August 17, 1864
As I have not yet written to you since I left home, I will do so this evening. This is an excessively hot night and as I write, I sit with my clothes half off and my shirt-collar unbuttoned. The full moon is just rising about the fortifications on the adjacent hill, and her silvery beams are reflecting from the rippling surface of the broad Tennessee. This is a rather pleasant place everything considered. Inumerable “Katydids” and fall-crickets are chirping from the tall weeds that line the banks of the river, and these make me think of my child-hood’s days, for there never was a time when the peculiar chip of a fall-cricket did not make me feel lonesome, thoughtful or sad.
The rebel Cavalry being within three or four miles, too, perhaps has a tendency to make me think how much safer I would be were I at home with my Mother. But as we have a garrison of three or four thousand men, and good fortifications, I do not expect that I will lose any sleep tonight through fear of being captured by the enemy. An attack by [Confederate Major General Joseph] Wheeler’s Command was expected however, and the whole garrison was under arms an hour before sun set. In times of danger here they make all Citizen employees take their muskets and help defend the post.
Our fine situation on the bank of the river that I have told you about, turns out to be quite unhealthy. Dense fogs rise from the river during the nights, and the air seems to be freighted with some kind of noxious malaria. A great many are about half sick and few feel perfectly well. This hot weather takes all ambition out of a fellow, and feels like lying down and doing nothing. This is decidedly the worst season of the year on that account. I think I have become so seasoned and acclimated to such a life that I can stand it quite well. I sleep in a Wall-tent—having for a tent-mate a son of Rev. Norton—a Presiding Elder in the Erie Conference. Everything sells at Richmond prices, and I pay a colored woman 25 cents a piece for washing and “doing-up” my shirts.
Jno. Lusher and Henry Smith are well, as are all the rest of the Venango Co. boys here. Phelps, who was married to Hattie Bain a few weeks ago, in Franklin, is here trying to raise Negro substitutes for some County in Ohio. He has succeeded in procuring one for himself, but he does not meet with much success in his enterprise. Nashville is flooded with men from the North on the same business, and but few of them are doing much. (If either of the boys can hire Wash to go for 2, 3 or $500 they had better do it).
Tell Pa to forward that letter to me, well done up and directed, and I will risk its being lost. Ask him if he paid Frank Adams the express charges on my badge—and how much it was.

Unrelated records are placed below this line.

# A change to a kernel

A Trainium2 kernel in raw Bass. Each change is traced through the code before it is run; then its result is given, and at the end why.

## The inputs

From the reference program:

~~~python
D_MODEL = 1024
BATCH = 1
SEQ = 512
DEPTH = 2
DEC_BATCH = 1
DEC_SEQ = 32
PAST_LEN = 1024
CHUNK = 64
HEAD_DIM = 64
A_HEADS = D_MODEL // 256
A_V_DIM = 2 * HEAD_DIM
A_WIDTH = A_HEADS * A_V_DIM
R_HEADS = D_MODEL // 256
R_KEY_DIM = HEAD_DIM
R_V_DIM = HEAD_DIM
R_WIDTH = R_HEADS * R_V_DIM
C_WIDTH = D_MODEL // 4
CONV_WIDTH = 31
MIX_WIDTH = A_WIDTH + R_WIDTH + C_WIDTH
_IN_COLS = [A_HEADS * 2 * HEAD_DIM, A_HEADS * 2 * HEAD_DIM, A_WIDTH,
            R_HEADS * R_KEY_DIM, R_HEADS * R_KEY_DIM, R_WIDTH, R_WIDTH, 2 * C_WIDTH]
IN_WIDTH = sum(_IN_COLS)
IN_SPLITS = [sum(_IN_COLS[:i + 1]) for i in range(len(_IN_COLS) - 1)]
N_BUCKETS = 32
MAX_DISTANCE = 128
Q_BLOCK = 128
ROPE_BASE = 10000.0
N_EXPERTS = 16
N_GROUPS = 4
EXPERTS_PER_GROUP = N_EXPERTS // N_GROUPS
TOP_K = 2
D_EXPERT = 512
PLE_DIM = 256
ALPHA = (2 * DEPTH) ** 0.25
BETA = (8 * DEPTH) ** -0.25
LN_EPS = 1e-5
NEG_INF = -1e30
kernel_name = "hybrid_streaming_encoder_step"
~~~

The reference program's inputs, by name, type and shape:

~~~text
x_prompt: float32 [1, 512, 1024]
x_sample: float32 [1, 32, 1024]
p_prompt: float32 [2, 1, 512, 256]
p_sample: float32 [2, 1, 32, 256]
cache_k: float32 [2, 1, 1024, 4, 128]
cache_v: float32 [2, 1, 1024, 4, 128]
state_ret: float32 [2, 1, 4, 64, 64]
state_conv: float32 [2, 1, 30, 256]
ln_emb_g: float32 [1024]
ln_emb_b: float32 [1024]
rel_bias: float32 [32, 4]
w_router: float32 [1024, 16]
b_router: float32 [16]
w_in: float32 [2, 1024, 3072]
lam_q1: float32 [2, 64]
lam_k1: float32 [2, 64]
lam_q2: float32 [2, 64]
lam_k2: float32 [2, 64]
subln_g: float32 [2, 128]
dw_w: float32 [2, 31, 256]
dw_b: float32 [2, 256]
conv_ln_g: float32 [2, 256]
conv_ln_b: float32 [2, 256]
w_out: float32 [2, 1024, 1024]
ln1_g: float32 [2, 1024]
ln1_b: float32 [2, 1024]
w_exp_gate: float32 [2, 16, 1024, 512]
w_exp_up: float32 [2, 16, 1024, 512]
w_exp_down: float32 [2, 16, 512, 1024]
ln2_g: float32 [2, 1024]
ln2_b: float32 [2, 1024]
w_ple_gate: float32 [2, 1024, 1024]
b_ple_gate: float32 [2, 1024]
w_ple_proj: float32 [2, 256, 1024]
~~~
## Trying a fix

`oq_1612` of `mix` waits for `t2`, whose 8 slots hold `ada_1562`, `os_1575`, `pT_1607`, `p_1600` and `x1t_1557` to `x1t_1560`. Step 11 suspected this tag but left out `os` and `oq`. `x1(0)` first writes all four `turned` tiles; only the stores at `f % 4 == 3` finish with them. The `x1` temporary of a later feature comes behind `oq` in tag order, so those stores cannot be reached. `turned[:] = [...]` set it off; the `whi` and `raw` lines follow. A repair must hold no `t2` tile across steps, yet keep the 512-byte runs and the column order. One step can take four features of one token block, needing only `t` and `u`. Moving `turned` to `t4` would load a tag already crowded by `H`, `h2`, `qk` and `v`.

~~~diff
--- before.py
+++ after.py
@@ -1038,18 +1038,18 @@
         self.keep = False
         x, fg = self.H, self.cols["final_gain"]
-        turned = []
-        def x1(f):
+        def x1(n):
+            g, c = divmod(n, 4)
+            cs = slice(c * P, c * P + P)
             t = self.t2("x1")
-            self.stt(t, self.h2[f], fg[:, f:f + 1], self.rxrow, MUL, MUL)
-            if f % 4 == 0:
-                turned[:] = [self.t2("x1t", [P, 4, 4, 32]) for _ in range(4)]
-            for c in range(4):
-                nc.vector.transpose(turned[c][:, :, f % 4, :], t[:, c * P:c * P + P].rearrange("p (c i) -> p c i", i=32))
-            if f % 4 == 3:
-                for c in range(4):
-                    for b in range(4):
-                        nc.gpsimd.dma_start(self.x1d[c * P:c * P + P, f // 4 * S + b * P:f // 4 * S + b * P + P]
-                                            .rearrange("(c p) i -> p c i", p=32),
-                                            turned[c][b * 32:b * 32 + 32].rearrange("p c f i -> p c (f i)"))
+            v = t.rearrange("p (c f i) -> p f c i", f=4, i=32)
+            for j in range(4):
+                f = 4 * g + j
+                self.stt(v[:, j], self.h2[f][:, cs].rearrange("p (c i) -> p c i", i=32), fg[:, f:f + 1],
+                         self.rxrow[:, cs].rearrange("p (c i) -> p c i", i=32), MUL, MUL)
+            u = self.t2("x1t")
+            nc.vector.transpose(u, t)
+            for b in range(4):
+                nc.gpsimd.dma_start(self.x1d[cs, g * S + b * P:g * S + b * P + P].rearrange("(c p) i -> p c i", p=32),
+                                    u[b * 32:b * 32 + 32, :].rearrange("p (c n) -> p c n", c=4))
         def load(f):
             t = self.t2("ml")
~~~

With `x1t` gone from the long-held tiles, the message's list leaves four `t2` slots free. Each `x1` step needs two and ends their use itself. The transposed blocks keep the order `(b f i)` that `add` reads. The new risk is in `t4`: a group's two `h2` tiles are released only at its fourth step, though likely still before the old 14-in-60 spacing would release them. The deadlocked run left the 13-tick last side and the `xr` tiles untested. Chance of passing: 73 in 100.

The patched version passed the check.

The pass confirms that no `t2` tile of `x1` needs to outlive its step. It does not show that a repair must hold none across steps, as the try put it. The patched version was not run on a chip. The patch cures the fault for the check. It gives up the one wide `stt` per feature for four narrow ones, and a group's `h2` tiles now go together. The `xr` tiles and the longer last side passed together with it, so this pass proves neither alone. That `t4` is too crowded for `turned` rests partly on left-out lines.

I enclose you my photograph—was in a good humor when it was taken. Have you heard anything from David Jolly since I left home? I wish I had a few pounds of your good butter down here. Peaches and apples are very plenty—whortle-berriers and black berries were plenty but they are all done now. I want you to write to me if you can see to do it. Tell Mary I am expecting that letter from her. I think of nothing more at present.
Hoping for your safety until I return, I am,
Your affectionate son
J. D. Chadwick
That plant or shrub coming up in the garden is an Althea. I will send you a specimen of the flower in a paper.